曾几何时,拜腾汽车是与蔚来、小鹏并驾齐驱的造车新势力“四小龙”,头顶“宝马i8之父”毕福康和英菲尼迪营销鬼才戴雷的光环,手握84亿元融资,被视为最有可能挑战特斯拉的明星企业。
然而短短几年间,这家公司却以烧光84亿仅造出36辆试验车、北美办公室豪掷5000万元采购零食的荒唐结局收场,最终在2023年宣告破产清算。
它的故事如同一面镜子,照出了资本狂欢下的盲目、管理失控的致命隐患,以及造车行业残酷的生存法则。

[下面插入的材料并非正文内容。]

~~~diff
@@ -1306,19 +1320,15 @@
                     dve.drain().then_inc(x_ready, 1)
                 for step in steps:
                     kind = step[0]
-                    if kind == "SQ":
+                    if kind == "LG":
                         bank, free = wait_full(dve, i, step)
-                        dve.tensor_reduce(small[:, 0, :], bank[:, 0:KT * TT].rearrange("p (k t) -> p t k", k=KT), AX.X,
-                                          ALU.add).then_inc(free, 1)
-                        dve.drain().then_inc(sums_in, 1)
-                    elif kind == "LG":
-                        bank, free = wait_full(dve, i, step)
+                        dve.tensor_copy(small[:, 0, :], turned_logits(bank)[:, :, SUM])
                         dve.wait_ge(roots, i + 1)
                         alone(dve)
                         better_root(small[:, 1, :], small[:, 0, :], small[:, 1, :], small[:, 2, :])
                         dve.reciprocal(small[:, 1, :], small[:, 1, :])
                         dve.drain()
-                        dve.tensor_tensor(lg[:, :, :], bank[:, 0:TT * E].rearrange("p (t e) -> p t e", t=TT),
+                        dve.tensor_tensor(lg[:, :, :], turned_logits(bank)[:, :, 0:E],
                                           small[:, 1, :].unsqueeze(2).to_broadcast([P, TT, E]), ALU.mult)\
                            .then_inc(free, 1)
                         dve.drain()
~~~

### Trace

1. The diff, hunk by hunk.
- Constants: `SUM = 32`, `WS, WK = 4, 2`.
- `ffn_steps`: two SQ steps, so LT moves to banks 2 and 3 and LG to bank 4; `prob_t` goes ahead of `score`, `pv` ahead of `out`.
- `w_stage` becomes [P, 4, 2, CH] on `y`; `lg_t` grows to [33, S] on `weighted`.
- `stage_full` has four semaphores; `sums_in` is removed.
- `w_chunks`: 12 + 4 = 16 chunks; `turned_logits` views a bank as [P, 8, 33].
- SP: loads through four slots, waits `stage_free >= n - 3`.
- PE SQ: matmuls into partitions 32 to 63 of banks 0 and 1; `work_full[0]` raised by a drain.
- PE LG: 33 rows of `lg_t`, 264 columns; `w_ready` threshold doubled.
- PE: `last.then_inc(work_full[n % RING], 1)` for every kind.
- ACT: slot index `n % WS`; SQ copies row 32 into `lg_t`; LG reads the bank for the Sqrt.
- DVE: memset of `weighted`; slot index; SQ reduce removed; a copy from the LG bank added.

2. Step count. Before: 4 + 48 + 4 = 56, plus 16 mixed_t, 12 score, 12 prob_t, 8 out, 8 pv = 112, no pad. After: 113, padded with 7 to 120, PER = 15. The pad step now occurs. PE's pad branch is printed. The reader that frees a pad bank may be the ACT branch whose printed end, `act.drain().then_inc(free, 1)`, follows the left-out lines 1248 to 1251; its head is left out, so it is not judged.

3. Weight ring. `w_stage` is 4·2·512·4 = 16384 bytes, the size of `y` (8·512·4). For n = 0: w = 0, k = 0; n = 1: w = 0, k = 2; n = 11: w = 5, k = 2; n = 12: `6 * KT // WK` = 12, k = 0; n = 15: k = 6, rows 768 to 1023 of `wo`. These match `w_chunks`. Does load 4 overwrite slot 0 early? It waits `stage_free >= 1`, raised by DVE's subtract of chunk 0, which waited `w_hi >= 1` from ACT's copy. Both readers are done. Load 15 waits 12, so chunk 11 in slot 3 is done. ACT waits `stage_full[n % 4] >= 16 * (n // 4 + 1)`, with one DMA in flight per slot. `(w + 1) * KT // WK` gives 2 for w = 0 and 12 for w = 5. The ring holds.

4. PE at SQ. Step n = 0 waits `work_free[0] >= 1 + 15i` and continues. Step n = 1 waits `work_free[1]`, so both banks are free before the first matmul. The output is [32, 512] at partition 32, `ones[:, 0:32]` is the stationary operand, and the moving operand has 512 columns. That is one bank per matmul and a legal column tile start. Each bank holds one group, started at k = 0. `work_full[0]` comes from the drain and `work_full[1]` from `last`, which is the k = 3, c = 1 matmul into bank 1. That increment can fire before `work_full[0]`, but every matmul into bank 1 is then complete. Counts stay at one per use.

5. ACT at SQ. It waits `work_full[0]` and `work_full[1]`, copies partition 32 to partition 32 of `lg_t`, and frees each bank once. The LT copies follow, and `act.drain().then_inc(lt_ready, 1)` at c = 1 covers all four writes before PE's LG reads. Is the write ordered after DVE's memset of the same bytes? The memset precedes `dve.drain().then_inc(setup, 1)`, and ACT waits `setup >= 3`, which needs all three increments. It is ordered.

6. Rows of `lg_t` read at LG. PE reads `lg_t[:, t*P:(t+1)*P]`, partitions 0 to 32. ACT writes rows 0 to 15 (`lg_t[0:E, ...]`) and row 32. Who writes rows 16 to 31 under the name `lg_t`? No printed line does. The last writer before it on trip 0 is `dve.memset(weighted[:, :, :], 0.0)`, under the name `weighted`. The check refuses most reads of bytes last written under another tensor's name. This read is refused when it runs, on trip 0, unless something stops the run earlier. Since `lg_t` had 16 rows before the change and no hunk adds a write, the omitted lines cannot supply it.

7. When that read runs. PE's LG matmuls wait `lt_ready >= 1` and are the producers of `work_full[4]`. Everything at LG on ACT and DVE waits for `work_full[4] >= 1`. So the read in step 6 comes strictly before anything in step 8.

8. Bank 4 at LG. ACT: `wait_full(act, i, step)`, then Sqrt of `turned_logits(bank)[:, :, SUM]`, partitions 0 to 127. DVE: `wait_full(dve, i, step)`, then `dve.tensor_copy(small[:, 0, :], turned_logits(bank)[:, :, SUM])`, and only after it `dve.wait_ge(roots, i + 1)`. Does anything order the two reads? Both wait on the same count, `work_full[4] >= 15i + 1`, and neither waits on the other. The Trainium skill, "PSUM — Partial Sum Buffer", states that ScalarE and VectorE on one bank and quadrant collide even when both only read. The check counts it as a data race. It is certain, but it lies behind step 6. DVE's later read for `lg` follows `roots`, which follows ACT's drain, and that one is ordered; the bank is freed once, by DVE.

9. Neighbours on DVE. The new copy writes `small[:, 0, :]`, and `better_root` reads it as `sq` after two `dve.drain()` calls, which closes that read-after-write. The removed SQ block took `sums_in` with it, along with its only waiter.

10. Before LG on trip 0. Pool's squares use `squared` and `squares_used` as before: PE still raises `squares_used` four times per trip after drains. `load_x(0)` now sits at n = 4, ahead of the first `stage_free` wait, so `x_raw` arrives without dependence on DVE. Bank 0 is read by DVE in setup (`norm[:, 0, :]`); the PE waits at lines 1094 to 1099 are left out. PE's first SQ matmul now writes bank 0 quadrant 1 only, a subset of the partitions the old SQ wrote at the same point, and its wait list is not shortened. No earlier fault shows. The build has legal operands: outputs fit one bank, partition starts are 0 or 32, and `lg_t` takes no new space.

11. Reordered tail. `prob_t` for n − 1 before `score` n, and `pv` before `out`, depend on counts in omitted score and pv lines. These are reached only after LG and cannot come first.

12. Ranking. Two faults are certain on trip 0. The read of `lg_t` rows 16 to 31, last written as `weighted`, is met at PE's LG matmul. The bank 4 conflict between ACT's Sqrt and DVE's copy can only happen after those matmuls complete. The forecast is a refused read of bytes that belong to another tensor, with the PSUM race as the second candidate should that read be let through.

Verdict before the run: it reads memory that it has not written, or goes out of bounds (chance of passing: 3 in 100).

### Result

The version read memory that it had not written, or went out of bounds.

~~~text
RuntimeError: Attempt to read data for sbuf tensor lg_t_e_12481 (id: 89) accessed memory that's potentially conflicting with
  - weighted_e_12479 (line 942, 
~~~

拜腾汽车在创始人冯长革的操盘下正式成立。和谐汽车作为中国豪华汽车经销商的身份,为拜腾攒起一个“高端局”:毕福康带着宝马i8的技术光环加盟,戴雷凭借英菲尼迪的营销战绩掌舵市场,前沃尔沃中国CEO付强亦位列核心团队。
这支阵容吸引来腾讯、富士康、宁德时代等巨头的投资,甚至一度傲娇地拒绝国企的B 轮追投。短短两年,拜腾融资84亿元,在南京建立工厂,在北美硅谷设立研发中心,宣称要打造“下一代智能终端”。
拜腾推出首款概念车M-Byte,48英寸超长大屏、手势交互系统惊艳全场,意向订单一度突破6万台。然而高光之后,危机悄然浮现。

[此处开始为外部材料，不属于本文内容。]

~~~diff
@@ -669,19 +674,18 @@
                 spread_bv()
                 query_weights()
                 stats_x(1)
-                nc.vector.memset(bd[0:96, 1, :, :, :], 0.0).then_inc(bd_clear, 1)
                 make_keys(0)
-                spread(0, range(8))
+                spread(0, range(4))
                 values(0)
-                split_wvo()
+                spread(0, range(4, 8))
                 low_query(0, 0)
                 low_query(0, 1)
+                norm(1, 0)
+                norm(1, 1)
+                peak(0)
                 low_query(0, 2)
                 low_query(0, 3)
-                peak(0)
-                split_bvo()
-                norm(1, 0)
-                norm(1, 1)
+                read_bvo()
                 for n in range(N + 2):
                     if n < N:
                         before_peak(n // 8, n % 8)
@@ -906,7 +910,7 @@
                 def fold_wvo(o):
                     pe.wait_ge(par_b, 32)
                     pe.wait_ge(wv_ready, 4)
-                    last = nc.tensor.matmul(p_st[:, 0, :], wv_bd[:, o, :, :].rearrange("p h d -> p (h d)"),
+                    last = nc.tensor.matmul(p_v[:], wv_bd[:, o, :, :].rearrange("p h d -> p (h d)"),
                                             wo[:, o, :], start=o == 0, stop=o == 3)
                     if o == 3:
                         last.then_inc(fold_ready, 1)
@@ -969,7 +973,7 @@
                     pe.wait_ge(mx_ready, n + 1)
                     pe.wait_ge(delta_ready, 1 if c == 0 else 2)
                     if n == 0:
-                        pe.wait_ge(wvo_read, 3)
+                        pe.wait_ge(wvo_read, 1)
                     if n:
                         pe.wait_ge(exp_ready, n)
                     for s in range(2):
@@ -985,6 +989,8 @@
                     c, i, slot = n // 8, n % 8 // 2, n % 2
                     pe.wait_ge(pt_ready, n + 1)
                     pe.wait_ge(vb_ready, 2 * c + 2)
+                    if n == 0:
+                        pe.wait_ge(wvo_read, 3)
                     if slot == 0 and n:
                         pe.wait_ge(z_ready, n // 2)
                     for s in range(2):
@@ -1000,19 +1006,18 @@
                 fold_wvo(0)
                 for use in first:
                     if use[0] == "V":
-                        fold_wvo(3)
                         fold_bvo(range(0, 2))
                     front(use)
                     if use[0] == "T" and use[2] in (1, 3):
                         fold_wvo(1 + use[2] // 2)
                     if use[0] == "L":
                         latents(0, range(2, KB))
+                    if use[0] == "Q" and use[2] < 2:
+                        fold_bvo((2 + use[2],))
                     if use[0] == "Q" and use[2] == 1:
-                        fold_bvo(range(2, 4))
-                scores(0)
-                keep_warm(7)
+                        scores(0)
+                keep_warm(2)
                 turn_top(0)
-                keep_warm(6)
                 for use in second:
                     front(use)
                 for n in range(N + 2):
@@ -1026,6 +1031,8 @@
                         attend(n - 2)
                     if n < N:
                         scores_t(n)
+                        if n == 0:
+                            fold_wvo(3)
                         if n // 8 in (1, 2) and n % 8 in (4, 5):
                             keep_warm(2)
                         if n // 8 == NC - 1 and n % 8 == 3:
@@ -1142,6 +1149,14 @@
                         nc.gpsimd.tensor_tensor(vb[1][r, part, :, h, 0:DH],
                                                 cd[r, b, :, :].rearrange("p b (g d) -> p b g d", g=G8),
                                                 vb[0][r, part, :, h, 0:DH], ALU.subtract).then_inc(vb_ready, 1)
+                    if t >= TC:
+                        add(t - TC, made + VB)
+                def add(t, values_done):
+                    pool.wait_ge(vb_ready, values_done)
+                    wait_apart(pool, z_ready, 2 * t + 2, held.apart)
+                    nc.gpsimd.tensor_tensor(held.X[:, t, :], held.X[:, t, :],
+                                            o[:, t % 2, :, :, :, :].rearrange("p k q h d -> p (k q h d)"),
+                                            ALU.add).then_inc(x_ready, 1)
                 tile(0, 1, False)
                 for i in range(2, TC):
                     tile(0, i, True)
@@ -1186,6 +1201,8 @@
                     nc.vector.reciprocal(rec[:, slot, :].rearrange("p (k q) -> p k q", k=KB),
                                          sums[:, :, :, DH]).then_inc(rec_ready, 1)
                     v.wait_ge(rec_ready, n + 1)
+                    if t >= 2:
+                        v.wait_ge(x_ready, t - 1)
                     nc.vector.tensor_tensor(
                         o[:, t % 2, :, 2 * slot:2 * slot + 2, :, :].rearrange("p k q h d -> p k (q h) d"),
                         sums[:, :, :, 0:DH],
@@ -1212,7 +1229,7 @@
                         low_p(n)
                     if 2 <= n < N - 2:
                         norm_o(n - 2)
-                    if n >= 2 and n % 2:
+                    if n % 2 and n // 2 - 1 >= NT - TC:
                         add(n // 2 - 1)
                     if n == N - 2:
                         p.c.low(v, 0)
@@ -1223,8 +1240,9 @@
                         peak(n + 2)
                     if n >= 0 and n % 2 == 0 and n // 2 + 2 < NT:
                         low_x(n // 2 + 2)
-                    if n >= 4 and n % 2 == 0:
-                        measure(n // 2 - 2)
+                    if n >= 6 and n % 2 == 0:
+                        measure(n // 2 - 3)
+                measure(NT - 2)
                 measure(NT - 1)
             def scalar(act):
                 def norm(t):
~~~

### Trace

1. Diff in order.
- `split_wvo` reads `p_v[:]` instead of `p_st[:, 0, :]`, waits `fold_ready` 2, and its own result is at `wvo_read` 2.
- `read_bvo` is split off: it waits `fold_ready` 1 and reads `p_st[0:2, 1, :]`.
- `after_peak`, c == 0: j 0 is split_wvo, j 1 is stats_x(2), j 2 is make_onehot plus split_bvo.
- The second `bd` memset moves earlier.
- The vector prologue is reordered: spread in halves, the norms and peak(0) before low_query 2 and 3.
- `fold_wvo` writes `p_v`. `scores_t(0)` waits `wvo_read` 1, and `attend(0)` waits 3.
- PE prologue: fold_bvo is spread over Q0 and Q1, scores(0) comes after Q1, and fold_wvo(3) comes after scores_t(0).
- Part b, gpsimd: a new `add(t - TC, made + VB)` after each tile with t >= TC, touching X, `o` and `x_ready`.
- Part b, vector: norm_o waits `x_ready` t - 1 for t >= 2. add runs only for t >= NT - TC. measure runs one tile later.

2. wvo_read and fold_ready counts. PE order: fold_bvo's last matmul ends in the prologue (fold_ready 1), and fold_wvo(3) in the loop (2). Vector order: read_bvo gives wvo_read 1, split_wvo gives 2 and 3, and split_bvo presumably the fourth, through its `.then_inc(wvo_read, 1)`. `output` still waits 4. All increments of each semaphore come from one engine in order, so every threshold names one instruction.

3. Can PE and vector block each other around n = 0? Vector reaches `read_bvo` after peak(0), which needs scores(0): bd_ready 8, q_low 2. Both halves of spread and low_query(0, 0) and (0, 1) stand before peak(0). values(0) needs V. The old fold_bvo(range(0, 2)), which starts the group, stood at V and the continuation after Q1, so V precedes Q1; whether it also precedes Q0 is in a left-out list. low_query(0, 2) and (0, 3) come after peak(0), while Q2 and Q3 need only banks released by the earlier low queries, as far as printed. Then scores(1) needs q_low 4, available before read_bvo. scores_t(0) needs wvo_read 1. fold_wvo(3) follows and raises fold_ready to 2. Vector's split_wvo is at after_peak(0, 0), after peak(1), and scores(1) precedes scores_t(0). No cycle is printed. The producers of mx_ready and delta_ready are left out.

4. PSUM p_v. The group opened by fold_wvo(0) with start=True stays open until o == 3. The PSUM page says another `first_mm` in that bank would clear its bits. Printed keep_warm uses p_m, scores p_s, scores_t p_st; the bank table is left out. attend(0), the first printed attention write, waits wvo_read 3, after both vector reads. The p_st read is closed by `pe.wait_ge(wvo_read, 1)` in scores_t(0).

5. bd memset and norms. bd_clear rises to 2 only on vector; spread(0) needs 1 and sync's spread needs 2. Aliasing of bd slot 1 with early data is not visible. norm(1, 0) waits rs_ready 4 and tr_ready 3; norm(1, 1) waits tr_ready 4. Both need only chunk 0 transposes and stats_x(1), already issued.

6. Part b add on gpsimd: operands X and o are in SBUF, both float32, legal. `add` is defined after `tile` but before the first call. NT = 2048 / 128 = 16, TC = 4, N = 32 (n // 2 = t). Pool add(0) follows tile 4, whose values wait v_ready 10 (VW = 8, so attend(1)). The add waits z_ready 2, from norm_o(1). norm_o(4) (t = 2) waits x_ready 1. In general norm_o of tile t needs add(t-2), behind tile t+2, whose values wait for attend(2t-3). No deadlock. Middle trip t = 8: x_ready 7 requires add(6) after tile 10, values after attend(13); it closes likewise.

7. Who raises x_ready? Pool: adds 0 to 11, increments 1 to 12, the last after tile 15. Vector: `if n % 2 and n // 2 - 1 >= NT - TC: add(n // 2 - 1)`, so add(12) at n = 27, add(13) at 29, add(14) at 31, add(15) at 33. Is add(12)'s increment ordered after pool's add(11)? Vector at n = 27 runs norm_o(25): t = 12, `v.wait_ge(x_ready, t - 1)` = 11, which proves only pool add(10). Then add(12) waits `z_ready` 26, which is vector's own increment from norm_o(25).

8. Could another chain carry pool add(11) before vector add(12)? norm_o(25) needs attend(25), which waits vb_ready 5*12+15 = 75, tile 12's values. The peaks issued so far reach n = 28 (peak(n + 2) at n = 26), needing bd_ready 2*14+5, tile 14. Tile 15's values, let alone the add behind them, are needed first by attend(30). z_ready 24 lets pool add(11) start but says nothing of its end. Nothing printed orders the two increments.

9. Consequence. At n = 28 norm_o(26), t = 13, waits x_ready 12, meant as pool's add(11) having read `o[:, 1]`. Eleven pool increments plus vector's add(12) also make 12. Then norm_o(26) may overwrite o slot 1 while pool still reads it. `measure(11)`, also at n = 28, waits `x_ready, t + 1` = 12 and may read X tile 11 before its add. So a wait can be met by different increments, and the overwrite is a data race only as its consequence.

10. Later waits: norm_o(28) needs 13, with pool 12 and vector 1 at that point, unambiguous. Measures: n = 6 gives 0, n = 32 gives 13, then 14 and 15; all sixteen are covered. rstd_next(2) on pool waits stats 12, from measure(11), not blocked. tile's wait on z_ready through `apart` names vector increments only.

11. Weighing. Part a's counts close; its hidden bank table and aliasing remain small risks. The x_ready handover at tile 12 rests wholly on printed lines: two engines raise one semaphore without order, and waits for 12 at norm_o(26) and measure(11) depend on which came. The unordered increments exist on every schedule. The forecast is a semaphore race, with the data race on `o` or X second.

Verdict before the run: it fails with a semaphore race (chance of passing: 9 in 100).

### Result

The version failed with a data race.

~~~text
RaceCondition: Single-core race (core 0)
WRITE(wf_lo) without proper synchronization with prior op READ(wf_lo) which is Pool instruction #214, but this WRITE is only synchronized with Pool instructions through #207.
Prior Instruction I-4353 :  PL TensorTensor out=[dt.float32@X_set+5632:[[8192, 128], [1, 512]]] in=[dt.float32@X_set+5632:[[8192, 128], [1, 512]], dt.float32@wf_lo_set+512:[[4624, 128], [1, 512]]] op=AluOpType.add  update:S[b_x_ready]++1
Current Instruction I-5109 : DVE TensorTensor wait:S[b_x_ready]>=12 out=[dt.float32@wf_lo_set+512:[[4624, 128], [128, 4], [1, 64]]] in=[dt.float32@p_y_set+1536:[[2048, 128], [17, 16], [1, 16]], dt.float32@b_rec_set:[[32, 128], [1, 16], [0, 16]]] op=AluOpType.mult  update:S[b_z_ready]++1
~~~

毕福康与戴雷的权力斗争逐渐公开化:北美团队掌握核心技术决策权,中国团队连本土化修改都需跨洋审批;董事会9票表决权中,毕福康借冯长革的3票制约戴雷,导致内部决策陷入僵局。
毕福康卸任CEO转投艾康尼克,戴雷接任后量产计划一再推迟,资金链迅速断裂。烧钱的速度远超造车进度。2018年,拜腾以1元价格收购一汽华利,实际承担8亿元债务,只为获取造车资质,却未对原有产线做任何改造。

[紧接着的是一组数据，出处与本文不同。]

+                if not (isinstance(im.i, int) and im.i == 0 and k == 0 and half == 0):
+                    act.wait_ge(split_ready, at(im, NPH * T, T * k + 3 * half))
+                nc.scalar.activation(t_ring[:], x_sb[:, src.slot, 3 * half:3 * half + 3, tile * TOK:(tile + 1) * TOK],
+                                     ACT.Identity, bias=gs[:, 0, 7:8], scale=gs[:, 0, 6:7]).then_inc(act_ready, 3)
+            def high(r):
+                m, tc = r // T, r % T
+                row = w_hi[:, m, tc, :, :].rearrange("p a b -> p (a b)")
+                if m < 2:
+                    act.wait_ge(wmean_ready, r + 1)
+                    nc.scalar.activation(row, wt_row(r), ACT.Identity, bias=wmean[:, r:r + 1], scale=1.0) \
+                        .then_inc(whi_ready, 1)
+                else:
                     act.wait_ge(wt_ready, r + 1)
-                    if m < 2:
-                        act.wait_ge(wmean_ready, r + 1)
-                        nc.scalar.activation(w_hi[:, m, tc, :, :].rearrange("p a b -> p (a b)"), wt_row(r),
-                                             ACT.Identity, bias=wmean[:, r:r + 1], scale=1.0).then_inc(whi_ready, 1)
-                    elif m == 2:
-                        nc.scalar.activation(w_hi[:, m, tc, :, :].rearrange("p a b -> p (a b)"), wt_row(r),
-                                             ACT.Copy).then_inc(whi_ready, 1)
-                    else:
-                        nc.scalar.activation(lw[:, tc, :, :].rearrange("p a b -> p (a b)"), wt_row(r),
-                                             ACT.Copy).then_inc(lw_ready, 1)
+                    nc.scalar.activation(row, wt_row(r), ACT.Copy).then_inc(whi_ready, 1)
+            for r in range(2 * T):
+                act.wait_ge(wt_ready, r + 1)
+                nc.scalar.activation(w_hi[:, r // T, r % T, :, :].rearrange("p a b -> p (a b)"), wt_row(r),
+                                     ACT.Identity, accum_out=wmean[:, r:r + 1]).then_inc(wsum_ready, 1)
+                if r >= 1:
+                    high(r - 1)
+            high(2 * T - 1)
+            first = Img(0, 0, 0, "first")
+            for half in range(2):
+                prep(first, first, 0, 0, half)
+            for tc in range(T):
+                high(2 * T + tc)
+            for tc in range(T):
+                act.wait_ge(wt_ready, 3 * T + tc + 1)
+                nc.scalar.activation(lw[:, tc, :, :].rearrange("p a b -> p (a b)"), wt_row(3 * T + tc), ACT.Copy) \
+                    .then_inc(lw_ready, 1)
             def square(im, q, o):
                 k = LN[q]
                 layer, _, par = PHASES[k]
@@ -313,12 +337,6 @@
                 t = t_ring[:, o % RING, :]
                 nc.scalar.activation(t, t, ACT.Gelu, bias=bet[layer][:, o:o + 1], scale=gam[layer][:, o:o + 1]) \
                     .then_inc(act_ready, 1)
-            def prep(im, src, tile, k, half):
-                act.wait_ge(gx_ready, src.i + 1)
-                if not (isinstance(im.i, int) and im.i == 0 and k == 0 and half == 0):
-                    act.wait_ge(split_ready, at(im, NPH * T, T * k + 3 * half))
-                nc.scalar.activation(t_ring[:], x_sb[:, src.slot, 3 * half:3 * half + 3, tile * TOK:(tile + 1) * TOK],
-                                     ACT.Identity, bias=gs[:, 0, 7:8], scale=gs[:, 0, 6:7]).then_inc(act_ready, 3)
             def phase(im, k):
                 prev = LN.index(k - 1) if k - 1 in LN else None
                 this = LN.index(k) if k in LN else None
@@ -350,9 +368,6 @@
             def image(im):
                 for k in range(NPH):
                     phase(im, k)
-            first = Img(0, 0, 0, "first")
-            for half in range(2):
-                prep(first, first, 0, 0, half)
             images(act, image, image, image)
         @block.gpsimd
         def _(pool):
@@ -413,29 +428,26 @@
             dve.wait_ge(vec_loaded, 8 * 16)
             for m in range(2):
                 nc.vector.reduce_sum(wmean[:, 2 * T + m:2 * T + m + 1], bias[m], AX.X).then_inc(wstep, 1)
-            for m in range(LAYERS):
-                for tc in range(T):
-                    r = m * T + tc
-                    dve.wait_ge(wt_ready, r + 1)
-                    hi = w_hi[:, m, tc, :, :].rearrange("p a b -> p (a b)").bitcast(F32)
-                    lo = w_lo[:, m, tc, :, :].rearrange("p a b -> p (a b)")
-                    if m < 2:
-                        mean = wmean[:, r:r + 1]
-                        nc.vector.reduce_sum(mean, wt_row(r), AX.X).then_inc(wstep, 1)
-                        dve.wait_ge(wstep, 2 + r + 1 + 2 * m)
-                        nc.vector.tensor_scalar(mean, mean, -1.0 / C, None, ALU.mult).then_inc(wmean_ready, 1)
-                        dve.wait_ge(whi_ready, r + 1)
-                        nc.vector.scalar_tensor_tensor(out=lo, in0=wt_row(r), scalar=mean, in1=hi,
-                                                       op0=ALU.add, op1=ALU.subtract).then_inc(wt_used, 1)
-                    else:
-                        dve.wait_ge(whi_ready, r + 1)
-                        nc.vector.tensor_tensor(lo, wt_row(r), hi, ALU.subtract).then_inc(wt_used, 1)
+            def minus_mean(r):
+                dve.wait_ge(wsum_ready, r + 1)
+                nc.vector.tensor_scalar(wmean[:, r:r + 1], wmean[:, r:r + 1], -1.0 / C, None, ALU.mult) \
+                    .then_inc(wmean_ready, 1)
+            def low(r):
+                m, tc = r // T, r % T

相比之下,蔚来选择江淮代工仅耗资5亿元,小鹏自建工厂分三期投入40亿元,拜腾的“土豪式”采购显得尤为扎眼:近亿元将整车控制器外包给博世,而市场价仅需数百万元。
中国区员工一盒名片成本上千元,德国进口工服一套数千元;参加北美CES展时,空运展车花费30万美元,远超市场价11万元。
最引发舆论哗然的是北美办公室的“零食黑洞”。300人团队一年零食采购费高达700万美元(约5000万元人民币),平均每人年消耗2万美元零食。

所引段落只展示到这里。